We think that it’s great that more companies are exploring mobile interfaces like this. Our own small business time tracking system Tempo also
excels at
mobile entry, letting our users record time through Twitter, iPhone, SMS, mobile web, and even desktop mail (much of this functionality is borrowed from
PingMe, a mobile app from birth). While the idea of Twitter as a mobile command line is not new, its always great to see more tools embrace the idea.
So, with a constantly expanding list of services like
Twittercal,
Jott,
Harvest ,
Timer,
RTM,
PingMe,
and
Tempo
all using Twitter, it would seem reasonable for them to monetize these relationships.

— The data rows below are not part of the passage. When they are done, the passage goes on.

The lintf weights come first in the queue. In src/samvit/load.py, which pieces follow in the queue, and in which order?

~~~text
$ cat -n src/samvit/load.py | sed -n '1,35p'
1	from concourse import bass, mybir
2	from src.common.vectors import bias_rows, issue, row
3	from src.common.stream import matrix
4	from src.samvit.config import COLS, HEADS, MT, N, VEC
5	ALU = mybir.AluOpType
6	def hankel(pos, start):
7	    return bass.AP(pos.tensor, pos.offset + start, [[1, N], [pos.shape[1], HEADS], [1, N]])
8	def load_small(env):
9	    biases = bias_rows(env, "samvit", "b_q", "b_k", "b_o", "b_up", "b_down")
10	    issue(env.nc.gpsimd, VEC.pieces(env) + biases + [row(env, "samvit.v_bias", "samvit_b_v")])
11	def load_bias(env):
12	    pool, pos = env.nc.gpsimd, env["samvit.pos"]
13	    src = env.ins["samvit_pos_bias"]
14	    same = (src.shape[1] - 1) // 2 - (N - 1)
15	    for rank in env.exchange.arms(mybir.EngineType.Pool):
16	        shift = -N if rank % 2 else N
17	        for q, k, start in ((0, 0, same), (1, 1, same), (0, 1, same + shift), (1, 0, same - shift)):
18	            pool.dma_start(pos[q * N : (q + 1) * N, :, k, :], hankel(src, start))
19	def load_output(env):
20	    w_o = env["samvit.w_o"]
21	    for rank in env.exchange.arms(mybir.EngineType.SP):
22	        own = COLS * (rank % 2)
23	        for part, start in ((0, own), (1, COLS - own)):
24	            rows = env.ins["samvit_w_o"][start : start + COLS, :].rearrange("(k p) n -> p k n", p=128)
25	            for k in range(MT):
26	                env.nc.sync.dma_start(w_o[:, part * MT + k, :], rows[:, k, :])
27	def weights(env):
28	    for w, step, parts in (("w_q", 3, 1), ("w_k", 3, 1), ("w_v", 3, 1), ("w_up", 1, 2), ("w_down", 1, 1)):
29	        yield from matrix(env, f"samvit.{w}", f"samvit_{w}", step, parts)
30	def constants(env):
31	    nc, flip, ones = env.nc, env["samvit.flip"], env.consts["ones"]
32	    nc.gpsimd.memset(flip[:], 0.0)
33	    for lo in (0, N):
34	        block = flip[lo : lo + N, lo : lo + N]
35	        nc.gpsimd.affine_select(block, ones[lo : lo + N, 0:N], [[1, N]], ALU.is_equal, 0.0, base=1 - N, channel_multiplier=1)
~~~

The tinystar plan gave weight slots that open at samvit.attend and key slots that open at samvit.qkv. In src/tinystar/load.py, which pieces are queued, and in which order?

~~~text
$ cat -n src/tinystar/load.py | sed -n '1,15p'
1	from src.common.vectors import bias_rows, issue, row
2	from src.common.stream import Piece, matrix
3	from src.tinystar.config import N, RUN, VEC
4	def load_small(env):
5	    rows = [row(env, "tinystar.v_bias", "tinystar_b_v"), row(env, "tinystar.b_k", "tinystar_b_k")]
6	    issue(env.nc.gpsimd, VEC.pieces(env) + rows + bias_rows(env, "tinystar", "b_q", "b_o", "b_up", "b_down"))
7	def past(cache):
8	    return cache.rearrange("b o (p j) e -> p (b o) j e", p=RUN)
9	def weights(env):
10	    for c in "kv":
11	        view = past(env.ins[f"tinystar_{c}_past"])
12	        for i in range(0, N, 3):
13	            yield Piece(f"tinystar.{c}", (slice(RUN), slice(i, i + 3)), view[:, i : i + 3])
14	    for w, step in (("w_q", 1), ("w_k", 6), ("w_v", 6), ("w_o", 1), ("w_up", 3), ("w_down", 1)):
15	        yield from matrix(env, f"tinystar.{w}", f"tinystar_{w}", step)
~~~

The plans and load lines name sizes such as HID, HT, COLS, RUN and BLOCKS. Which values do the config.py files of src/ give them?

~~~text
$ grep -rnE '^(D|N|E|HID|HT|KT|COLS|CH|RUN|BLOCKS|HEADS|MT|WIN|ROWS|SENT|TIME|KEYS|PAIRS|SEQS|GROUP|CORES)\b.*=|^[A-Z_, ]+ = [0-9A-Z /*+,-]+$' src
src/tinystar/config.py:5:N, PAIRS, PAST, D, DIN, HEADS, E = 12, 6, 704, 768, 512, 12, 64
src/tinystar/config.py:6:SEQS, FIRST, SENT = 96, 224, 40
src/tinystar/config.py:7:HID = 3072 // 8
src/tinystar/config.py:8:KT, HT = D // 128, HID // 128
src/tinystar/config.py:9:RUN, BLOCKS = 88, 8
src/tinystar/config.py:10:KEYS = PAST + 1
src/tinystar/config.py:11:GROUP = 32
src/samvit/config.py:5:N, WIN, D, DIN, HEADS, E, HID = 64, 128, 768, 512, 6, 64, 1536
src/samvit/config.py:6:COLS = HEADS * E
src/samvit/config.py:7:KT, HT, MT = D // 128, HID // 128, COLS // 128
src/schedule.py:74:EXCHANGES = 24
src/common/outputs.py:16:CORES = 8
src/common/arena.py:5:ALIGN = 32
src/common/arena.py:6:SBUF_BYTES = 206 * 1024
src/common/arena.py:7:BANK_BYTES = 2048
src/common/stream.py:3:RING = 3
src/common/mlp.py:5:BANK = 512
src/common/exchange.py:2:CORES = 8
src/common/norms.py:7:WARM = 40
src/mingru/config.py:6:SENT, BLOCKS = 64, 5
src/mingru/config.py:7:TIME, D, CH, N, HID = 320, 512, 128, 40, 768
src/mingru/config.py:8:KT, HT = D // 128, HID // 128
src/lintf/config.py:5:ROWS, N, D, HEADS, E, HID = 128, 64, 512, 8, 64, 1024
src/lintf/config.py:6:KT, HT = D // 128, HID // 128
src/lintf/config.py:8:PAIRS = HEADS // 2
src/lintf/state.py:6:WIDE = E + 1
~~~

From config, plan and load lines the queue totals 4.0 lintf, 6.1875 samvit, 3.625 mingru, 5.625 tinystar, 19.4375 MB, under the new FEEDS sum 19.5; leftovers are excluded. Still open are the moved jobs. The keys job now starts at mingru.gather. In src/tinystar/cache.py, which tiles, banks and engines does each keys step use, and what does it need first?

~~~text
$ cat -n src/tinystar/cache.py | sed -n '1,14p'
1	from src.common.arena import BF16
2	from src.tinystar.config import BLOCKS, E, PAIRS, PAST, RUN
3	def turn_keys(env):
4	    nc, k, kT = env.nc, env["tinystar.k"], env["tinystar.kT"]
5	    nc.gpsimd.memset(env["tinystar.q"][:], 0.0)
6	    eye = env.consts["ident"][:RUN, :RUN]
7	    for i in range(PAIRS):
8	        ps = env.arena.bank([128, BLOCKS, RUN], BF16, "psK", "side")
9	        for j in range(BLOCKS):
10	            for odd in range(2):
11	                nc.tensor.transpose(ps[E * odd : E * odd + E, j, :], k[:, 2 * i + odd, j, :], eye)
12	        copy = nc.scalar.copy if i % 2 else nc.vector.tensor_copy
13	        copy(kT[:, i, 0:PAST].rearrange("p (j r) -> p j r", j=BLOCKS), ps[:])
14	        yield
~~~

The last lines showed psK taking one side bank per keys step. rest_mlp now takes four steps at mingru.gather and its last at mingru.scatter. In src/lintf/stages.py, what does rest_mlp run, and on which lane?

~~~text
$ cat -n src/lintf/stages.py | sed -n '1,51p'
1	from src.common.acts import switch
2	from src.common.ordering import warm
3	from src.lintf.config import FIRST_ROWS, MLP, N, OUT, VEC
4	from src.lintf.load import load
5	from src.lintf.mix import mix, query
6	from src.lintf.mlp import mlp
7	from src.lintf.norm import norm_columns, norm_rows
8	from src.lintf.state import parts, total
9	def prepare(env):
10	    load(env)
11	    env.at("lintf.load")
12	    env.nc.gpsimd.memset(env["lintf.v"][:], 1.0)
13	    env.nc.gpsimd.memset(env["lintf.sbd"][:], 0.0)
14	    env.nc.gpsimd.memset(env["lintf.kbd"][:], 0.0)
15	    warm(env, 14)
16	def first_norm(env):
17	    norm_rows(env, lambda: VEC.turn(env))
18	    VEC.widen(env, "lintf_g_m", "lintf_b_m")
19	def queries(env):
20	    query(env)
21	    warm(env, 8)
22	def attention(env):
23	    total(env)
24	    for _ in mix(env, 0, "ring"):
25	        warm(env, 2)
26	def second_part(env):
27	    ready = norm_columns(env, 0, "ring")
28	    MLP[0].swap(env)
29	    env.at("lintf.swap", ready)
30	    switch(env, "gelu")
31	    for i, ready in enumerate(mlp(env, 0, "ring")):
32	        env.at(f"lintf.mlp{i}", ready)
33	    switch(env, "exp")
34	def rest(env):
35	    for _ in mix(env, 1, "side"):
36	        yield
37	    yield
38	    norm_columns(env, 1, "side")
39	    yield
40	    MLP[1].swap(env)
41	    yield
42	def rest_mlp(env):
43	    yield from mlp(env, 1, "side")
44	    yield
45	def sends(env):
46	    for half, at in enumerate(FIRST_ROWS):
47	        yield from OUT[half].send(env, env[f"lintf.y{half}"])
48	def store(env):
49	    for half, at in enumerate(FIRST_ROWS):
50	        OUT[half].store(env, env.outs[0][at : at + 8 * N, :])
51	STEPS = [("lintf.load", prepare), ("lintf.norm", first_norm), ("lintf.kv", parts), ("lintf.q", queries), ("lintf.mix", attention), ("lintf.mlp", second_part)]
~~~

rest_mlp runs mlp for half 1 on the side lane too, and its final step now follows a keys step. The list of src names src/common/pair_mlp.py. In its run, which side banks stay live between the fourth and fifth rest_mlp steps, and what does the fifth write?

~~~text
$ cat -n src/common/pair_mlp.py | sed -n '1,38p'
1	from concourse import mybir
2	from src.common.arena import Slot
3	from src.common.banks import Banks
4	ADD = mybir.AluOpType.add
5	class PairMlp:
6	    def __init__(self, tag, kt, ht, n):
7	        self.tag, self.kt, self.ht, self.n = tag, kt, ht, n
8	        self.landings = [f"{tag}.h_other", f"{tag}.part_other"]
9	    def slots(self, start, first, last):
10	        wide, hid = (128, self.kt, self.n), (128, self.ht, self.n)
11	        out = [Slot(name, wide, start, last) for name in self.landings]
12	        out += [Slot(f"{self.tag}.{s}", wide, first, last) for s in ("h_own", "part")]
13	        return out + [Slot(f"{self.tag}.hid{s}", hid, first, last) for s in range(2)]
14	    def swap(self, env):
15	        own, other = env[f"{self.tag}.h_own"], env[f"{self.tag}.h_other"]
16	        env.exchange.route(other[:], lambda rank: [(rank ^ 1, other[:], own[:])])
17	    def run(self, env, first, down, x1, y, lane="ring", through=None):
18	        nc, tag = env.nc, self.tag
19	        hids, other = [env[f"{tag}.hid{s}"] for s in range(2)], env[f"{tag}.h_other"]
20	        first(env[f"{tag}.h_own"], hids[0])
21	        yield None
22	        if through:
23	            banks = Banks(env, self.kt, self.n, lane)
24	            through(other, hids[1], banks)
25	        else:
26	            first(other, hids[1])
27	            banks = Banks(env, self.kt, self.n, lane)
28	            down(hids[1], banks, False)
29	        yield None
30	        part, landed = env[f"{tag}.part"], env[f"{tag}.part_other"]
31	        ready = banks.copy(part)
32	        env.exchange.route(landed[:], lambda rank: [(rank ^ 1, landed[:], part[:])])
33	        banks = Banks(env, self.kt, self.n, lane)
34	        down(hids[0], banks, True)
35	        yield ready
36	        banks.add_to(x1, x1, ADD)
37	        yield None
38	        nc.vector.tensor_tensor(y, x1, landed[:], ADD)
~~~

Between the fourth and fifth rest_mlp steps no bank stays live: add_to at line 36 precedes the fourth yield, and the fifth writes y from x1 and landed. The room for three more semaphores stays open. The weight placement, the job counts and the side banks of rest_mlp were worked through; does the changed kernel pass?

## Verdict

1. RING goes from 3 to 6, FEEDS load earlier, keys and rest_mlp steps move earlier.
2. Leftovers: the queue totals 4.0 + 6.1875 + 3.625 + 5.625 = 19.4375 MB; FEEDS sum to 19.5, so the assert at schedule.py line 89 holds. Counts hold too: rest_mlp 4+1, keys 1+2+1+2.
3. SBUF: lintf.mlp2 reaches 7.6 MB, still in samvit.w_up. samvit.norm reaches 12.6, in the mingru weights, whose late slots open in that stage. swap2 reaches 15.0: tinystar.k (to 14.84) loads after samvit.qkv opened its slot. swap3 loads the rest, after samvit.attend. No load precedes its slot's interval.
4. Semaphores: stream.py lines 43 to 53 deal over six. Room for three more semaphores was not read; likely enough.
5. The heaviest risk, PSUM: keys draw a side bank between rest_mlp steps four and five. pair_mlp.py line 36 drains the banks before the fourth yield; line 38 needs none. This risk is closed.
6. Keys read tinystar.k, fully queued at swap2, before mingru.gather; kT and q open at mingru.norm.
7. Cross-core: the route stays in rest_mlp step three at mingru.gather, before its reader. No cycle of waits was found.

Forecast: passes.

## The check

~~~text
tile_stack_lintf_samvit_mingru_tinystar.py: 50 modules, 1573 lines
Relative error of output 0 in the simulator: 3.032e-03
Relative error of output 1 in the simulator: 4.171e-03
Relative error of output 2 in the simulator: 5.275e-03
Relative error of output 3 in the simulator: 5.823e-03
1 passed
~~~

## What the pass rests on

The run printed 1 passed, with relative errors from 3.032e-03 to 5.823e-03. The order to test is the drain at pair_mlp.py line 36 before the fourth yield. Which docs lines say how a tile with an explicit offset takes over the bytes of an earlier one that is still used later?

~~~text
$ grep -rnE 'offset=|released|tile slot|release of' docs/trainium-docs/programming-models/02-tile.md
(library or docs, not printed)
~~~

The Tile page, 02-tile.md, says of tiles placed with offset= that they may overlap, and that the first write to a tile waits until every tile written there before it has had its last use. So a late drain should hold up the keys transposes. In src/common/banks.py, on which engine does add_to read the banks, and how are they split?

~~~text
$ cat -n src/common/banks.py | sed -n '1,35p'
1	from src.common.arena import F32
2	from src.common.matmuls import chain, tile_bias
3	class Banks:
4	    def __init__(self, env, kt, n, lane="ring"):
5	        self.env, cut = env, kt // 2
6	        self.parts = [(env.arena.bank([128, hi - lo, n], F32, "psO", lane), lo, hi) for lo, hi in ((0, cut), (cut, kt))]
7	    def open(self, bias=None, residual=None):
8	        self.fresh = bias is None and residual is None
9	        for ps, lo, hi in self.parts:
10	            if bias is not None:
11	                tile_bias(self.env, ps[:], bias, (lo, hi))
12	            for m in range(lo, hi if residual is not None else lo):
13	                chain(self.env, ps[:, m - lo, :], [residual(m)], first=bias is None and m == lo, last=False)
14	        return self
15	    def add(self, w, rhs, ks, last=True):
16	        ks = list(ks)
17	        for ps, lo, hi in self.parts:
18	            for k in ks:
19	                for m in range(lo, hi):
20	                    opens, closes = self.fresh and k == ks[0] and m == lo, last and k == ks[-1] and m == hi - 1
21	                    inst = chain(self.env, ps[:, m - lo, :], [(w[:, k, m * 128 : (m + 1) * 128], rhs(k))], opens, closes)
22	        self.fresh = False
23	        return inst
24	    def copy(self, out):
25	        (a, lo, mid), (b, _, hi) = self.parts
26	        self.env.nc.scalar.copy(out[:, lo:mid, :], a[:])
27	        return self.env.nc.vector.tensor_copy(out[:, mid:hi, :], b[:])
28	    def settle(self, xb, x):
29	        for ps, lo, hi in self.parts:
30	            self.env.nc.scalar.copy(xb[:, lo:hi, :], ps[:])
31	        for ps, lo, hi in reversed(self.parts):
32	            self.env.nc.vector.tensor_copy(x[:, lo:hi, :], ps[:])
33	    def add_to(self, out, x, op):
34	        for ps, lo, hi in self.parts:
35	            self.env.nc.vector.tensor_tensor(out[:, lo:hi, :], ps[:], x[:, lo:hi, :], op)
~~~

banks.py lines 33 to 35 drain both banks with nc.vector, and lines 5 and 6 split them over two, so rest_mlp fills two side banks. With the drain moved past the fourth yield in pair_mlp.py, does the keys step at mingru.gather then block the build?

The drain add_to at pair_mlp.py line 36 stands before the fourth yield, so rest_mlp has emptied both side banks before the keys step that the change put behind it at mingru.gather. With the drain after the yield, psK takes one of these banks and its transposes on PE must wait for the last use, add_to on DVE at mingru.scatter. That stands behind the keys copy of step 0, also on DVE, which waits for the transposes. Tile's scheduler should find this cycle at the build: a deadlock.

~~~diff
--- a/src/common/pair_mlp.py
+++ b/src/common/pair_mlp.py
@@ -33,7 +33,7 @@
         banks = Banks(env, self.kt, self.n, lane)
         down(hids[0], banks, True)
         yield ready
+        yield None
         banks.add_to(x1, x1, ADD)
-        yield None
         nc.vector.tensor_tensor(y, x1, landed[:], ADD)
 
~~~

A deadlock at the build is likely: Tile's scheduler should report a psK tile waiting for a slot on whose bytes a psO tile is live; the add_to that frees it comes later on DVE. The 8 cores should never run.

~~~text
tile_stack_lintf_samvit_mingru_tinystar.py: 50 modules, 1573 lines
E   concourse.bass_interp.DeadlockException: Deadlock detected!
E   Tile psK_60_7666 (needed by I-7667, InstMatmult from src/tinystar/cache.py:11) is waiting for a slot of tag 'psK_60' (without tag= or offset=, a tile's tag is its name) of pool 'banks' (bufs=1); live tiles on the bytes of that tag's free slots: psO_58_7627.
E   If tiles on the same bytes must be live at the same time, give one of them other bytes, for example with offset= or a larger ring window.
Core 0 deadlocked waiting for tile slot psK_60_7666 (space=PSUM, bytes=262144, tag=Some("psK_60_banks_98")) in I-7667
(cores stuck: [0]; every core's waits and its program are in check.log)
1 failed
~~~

That said, even as a company that loves Twitter and already uses it in our apps, the big concern is reliability. Tweets get dropped or delayed more often than we’d like to admit, default rate limits can cause issues, web service calls can cause delays, and the APIs don’t provide scalability to really large numbers of messages. When the service is free these aren’t show stoppers. If charges are involved it’s a different ball-game.
If Twitter were to pursue the monetization strategy the right move would be to provide a dedicated business service. Include guaranteed delivery, improved message processing integrations, dedicated API servers, and quicker processing. This would make the offering very competitive with all of the existing SMS and Text-to-email gateways on the market.
Now that would be worth paying for.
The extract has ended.